Methods: Using human umbilical vein cell line (HuVEC), we individually knocked down each CCM protein with shRNA. We then applied a label-free differential protein expression analysis using multidimensional liquid chromatography/tandem mass spectrometry (2D-LC-MS/MS) to examine the expressed proteomic profile for each knockdown cell-line (CCM1, CCM2, and CCM3) as well as two control cell lines; mock shRNA and wild type cell-lines. Differentially expressed proteins were identified (ANOVA; p<0.05, and p<0.01). Principle component analysis (PCA) and cluster analysis were used to analyze identified proteins.
Results: 290 and 192 proteins (at p<0.05 and p<0.01, respectively) were found to be differentially expressed amongst the five cell-lines.

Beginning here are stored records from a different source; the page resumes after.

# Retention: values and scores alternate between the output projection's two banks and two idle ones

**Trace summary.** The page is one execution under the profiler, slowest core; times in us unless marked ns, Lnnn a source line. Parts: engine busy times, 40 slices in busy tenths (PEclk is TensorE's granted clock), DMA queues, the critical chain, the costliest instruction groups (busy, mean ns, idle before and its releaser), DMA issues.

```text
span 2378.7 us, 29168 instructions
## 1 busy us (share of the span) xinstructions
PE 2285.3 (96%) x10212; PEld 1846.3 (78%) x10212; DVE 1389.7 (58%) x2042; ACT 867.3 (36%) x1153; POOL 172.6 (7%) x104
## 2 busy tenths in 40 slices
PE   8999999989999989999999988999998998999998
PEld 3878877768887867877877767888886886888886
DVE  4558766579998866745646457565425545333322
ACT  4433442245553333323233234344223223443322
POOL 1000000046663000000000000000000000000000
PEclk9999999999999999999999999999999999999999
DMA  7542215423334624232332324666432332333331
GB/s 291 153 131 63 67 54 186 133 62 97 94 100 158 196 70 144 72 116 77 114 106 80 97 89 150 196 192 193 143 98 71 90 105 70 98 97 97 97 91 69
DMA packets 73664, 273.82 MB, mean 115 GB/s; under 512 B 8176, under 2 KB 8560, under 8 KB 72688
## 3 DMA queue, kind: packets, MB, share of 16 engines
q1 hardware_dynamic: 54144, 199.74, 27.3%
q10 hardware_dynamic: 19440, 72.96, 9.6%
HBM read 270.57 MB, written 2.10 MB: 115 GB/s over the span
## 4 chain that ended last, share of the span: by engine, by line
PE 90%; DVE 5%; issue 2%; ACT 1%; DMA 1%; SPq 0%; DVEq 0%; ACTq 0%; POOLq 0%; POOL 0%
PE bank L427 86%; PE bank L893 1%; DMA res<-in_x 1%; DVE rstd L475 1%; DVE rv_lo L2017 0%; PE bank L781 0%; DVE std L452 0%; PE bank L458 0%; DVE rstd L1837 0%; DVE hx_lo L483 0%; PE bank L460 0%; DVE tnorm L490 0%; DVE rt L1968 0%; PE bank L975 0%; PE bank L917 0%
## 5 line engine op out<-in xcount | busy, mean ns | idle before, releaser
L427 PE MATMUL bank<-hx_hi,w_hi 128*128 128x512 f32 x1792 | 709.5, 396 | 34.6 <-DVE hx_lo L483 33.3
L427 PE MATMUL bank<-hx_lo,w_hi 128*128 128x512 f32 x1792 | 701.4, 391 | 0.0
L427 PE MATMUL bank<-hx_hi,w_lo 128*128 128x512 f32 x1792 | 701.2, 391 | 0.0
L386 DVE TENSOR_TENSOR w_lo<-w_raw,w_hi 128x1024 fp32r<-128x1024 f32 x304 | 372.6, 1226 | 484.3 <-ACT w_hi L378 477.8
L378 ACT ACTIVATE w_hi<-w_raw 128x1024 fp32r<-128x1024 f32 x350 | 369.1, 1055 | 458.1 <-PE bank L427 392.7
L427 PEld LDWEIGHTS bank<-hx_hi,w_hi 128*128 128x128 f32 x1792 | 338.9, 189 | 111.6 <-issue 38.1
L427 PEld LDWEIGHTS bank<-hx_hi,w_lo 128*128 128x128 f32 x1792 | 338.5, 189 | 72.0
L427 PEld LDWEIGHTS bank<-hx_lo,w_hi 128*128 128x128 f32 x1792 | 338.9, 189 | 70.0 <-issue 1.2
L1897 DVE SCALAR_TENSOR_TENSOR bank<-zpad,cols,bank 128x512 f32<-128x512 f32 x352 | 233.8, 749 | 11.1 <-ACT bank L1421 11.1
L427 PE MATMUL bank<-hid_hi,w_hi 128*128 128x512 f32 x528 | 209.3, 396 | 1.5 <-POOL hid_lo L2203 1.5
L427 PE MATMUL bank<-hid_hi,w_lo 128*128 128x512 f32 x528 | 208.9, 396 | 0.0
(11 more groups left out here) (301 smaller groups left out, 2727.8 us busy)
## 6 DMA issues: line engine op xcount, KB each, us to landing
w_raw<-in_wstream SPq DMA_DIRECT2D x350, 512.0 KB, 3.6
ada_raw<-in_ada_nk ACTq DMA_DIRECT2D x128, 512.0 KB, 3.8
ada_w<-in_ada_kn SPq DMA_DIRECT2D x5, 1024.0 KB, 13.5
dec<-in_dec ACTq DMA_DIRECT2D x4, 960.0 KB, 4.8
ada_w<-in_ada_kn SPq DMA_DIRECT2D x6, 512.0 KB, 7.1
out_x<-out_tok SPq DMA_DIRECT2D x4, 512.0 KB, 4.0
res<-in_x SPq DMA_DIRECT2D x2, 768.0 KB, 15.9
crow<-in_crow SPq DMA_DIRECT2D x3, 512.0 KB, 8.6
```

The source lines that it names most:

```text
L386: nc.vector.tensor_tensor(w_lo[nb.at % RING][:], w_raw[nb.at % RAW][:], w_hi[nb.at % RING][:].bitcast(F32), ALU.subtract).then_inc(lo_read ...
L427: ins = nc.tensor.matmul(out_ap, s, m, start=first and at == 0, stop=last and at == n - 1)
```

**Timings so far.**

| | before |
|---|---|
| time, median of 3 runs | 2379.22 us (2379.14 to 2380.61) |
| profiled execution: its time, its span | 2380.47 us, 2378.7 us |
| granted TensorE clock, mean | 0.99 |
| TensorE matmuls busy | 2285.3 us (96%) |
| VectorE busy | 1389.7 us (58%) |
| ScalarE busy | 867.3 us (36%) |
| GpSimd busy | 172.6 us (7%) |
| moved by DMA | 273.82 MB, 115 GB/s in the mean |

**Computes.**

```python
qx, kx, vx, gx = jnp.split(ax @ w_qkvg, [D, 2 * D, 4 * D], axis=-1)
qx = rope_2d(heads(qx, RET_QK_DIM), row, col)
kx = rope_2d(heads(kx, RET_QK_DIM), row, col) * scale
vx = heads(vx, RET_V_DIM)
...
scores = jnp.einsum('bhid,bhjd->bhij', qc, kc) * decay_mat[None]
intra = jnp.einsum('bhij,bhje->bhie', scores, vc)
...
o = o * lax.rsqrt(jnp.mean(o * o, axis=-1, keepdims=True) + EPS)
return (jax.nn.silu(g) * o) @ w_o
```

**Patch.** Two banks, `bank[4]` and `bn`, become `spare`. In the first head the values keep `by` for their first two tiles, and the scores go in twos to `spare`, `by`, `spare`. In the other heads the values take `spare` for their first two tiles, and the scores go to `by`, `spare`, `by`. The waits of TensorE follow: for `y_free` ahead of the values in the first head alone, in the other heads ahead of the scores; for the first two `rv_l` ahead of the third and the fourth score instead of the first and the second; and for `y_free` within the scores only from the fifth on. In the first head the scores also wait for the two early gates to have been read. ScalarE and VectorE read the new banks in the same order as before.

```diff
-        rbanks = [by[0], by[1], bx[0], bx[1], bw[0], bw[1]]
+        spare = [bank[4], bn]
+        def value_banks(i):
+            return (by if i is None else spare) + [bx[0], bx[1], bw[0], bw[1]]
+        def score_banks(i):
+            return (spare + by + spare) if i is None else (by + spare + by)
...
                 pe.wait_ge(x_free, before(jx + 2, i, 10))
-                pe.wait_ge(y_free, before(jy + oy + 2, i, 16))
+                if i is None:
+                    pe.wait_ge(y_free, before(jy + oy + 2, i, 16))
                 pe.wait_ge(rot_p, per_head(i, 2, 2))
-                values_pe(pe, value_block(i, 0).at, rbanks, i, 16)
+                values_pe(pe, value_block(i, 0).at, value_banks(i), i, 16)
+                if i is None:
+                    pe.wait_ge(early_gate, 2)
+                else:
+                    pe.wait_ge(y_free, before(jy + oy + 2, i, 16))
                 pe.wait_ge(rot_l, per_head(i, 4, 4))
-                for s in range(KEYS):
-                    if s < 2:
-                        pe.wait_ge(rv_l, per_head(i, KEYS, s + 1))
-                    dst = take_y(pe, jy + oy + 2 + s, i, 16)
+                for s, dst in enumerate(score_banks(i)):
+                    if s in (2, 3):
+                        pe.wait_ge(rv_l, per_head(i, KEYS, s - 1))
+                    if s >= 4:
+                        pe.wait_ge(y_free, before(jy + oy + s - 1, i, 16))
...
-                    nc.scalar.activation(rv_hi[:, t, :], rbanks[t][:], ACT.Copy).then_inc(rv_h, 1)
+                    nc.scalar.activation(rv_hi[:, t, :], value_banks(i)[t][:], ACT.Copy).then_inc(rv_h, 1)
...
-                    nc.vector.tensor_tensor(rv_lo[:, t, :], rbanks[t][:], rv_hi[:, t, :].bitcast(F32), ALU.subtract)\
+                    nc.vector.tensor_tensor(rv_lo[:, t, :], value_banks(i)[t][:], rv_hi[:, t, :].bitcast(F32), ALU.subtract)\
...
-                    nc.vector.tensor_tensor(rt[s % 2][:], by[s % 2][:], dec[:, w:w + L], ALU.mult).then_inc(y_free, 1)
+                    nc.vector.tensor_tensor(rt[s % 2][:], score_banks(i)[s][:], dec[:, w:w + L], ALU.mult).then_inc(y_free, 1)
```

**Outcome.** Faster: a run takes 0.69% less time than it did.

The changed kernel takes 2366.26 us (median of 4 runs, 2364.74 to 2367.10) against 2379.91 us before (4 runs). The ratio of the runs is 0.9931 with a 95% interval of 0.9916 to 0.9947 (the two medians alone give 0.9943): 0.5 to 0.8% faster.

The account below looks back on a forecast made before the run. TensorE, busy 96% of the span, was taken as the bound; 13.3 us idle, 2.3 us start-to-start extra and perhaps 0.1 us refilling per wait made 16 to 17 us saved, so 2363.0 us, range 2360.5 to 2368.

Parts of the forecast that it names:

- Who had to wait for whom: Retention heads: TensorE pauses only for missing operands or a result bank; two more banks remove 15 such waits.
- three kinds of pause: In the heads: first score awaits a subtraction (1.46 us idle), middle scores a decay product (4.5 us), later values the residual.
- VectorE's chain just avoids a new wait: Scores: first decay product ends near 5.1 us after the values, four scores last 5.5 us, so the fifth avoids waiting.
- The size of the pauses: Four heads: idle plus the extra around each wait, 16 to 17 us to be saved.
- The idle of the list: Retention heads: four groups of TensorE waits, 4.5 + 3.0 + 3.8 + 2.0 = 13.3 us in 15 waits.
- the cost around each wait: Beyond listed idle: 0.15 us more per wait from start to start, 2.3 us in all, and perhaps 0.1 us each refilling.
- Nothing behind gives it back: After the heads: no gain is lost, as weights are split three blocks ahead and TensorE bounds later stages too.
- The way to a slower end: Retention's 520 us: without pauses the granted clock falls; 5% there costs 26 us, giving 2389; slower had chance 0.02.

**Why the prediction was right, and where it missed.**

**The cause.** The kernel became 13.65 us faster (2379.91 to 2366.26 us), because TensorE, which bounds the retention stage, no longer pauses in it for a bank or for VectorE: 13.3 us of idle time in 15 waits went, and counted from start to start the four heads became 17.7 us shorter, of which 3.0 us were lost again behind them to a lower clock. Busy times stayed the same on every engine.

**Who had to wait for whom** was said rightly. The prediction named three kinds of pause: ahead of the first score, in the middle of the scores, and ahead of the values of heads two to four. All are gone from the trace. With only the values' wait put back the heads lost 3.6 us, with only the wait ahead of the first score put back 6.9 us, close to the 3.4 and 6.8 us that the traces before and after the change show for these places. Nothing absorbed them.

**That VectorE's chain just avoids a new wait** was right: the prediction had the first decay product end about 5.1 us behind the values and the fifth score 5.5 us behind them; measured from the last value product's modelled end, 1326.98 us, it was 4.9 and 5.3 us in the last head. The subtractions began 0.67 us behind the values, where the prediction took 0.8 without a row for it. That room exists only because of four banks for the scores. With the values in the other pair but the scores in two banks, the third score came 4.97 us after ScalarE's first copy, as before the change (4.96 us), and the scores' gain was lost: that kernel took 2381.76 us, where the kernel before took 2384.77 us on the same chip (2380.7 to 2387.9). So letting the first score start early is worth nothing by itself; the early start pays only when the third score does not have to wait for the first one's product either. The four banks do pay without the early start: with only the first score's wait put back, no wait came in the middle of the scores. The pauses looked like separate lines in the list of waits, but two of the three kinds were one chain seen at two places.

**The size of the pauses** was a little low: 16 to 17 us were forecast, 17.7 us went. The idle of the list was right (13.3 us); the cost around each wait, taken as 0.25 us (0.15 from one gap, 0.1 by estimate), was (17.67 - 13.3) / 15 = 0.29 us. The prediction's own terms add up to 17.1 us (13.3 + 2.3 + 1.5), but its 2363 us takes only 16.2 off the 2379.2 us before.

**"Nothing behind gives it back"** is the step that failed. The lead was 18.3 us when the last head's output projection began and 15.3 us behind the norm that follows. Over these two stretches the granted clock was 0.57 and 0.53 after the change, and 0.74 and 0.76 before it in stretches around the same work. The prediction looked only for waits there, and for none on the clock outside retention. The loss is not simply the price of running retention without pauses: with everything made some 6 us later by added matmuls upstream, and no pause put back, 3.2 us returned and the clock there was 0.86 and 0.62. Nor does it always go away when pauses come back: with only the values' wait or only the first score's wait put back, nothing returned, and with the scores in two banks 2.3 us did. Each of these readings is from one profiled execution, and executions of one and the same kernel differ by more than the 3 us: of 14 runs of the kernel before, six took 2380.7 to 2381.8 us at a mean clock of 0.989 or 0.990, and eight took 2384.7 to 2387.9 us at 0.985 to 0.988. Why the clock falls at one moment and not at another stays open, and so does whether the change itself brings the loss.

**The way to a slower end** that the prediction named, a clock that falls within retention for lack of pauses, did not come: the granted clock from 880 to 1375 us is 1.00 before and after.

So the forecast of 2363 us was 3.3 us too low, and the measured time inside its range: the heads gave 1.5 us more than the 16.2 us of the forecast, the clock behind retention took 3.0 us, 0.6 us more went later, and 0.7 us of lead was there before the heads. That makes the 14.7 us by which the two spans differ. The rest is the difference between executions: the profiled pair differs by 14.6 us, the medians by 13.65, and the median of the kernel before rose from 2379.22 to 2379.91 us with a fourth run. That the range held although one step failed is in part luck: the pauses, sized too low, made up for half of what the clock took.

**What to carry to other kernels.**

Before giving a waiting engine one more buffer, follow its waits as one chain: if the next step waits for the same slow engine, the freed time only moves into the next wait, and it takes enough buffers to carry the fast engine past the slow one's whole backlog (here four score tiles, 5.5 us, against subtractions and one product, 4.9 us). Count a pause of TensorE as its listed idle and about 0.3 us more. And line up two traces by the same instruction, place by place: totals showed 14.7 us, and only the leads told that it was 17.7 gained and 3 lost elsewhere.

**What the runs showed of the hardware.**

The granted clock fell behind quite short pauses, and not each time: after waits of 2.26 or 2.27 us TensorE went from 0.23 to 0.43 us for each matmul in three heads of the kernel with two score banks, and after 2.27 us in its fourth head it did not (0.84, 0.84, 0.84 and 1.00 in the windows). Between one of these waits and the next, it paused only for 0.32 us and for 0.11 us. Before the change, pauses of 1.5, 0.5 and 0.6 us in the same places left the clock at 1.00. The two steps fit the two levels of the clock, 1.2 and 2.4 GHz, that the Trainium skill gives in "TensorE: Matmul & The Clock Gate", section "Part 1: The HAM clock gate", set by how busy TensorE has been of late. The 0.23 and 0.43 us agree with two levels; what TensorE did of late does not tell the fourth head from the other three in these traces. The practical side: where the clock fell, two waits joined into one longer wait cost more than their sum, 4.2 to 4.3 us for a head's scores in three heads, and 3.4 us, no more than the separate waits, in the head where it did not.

Similar to the mouse cell line analysis, PCA and cluster analysis results demonstrate the effects of individual CCM knockdown and a unique proteomic profile for each cell line. Cytoskeletal proteins, similar to the mouse system, are among the most affected proteins by CCM gene knockdown.
Conclusions: Proteomic analysis suggests that cytoskeletal development is disrupted by CCM knockdown and further analysis of cellular signaling in cytoskeletal development may provide the key to treat CCM condition.